Who is the person she gives token acknowledgment to, who deserved much more?

Howard Suber, a film professor at UCLA. They met in the course of her visiting lectures there. I'll quote selectively from Brian Kellow's biography:

Quote

What was the point in having two books? she asked Suber. She suggested the the two of them each write an essay for Bantam's book and split the money.... When Suber asked Pauline how his agreement with her publishers would work, she replied that she didn't want to bother them at the moment, but she would contact them when the time was right.... Pauline sent Suber a check for a little over $375, telling him it was half of the advance she had been paid, and he turned over his research materials to her. Over the next several months he frequently queried her about formalizing their agreement with the publisher, and she invariably told him not to worry, and to trust her.... Super finished his essay and mailed it off to Pauline in New York. After that, her phone calls became more sporadic. Then they stopped altogether. 

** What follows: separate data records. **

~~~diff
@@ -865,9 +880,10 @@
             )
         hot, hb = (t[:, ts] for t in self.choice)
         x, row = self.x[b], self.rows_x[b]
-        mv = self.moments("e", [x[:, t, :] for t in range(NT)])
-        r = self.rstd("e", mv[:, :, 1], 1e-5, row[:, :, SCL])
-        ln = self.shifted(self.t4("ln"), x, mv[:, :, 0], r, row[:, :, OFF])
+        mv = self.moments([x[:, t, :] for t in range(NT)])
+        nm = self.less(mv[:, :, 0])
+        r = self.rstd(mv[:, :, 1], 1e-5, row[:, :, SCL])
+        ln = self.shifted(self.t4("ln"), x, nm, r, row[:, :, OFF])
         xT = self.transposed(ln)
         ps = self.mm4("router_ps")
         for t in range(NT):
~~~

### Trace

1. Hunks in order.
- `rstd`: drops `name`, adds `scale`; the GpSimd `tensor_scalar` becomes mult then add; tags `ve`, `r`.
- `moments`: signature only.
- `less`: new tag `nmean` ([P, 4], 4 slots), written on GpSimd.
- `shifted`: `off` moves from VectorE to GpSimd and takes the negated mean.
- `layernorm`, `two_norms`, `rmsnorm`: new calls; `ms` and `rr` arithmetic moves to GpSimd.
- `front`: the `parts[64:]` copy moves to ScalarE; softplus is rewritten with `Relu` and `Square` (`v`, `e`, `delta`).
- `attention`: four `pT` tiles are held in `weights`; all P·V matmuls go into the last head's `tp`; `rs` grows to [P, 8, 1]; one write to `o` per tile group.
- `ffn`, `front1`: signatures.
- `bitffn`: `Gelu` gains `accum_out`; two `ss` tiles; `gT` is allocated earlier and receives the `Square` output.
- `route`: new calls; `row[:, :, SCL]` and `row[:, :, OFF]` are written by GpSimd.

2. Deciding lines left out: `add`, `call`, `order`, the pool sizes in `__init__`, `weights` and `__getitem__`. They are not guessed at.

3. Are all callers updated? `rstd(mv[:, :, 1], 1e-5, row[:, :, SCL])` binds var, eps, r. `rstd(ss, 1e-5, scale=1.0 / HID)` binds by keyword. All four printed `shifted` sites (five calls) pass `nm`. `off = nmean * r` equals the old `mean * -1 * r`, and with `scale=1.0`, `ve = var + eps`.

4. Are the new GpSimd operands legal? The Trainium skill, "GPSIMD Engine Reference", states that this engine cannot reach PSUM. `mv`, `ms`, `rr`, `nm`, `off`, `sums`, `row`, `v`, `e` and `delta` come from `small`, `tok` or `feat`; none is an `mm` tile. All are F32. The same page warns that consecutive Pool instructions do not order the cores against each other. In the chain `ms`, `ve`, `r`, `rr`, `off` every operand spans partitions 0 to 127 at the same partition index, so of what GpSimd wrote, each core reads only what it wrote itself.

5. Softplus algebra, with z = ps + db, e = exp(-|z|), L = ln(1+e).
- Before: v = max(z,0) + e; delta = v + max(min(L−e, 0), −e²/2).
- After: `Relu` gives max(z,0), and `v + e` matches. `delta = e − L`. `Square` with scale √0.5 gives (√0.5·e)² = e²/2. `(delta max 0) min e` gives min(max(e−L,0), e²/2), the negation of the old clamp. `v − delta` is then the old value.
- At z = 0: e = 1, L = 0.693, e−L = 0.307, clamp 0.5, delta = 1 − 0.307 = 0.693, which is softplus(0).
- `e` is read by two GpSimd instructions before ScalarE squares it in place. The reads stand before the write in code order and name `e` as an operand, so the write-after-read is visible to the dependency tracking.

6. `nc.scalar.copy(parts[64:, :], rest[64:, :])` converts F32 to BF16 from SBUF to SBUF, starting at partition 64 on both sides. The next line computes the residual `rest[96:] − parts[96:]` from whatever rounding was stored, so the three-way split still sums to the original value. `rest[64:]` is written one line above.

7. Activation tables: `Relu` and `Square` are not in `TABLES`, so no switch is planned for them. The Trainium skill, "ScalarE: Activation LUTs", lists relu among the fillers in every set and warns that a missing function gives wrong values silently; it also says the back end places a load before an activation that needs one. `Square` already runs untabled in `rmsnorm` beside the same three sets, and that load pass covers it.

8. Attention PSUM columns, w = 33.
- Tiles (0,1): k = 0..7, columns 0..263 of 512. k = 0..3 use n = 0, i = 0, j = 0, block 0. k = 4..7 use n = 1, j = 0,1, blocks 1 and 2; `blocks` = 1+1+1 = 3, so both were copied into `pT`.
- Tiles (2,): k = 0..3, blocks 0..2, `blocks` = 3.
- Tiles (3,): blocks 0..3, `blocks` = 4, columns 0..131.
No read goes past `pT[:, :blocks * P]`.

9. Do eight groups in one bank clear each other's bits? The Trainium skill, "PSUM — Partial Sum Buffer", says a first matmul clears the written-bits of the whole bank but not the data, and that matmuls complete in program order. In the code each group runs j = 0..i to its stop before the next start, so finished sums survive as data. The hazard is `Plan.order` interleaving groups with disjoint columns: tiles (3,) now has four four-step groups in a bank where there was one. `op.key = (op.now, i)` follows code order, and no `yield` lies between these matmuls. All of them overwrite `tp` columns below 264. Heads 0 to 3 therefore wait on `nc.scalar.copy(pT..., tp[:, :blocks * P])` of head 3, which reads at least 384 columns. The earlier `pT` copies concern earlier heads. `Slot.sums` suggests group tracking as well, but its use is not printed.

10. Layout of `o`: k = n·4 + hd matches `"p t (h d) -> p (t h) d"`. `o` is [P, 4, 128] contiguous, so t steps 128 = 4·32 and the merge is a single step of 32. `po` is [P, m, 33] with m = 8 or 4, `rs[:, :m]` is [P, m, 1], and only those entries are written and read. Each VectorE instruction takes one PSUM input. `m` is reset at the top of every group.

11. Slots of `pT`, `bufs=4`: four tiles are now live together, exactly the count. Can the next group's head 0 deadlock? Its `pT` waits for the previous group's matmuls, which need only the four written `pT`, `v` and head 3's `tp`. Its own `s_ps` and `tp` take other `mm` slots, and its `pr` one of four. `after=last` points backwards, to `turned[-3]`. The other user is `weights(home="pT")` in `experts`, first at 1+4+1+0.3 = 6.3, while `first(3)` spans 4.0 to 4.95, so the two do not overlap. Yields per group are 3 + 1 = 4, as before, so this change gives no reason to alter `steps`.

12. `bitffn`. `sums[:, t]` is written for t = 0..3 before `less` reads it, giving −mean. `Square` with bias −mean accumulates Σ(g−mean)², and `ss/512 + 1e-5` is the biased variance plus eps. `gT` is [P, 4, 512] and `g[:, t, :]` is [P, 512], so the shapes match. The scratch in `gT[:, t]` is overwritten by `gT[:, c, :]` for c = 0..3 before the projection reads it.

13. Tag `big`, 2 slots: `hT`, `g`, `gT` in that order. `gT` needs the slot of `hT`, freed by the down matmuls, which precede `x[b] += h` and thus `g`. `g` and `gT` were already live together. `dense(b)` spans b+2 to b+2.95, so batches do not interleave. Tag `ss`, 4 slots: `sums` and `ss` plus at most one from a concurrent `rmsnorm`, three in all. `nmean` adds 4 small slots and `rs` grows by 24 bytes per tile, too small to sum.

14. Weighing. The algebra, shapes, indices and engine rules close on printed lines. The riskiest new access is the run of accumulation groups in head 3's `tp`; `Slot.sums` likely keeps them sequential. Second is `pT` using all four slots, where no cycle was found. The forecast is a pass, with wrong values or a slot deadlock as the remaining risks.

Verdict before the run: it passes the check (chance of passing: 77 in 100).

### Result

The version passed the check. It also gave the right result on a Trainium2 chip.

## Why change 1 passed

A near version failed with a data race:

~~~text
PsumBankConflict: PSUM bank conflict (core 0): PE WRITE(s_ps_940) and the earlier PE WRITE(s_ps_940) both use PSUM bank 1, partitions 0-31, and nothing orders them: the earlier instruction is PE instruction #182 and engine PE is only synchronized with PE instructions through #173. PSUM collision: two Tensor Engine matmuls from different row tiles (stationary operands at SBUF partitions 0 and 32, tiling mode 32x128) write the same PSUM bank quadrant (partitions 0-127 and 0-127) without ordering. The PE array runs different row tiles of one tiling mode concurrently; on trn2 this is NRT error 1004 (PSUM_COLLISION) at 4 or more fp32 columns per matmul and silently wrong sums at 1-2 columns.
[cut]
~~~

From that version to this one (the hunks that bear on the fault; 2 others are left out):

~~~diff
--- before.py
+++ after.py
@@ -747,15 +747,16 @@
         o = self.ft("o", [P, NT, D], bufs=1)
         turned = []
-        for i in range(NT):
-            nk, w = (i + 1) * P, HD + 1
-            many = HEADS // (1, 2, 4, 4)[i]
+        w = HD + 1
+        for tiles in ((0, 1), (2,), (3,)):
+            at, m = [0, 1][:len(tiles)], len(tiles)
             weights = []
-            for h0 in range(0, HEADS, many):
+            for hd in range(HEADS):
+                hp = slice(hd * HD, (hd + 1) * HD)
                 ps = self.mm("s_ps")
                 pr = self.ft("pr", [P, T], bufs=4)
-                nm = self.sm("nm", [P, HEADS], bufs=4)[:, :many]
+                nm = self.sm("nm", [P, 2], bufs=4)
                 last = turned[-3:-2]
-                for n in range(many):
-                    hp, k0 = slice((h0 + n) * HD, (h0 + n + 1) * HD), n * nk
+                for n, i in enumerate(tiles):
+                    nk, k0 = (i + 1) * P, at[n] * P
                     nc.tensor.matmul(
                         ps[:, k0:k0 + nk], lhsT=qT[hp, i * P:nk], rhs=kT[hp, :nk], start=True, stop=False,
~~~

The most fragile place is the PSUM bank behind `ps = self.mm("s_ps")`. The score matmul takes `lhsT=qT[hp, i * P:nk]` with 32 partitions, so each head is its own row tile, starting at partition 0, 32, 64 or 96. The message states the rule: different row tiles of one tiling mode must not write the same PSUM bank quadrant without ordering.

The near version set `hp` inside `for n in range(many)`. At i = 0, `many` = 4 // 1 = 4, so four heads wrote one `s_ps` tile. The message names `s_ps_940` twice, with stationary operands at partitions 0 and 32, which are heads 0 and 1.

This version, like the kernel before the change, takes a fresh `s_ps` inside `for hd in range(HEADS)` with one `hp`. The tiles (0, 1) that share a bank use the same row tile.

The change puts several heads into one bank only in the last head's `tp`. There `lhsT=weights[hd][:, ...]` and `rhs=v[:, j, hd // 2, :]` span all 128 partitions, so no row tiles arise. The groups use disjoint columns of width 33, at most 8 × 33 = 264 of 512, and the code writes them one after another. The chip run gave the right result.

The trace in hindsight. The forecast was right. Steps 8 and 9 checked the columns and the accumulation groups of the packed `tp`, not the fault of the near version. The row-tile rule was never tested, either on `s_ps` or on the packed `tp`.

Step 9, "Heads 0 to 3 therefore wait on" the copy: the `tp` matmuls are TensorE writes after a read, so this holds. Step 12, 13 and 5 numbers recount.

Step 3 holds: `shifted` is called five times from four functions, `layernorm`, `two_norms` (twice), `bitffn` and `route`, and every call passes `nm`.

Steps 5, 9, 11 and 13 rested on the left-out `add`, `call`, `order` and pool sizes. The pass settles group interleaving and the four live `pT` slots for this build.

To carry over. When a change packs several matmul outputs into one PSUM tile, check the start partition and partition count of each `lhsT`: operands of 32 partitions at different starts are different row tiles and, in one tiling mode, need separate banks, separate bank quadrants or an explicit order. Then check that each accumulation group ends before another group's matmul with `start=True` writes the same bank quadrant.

One week in February 1971, Suber's copy of The New Yorker arrived in his mailbox as usual. In the section "onward and Upward with the Arts," he discovered part one of a two-;art essay on Citizen Kane by Pauline Kael.... Nowhere isShe made use of the Sara Mankiewicz, Dorothy Comingore, and Richard Wilson interviews. ... Nowhere in the piece was Suber's name mentioned. He had not received -- nor would he receive -- any additional money from Pauline, The New Yorker, or Bantam.

I was wrong about "token mention" of Suber's name in The Citizen Kane Book. His name is not mentioned at all, anywhere.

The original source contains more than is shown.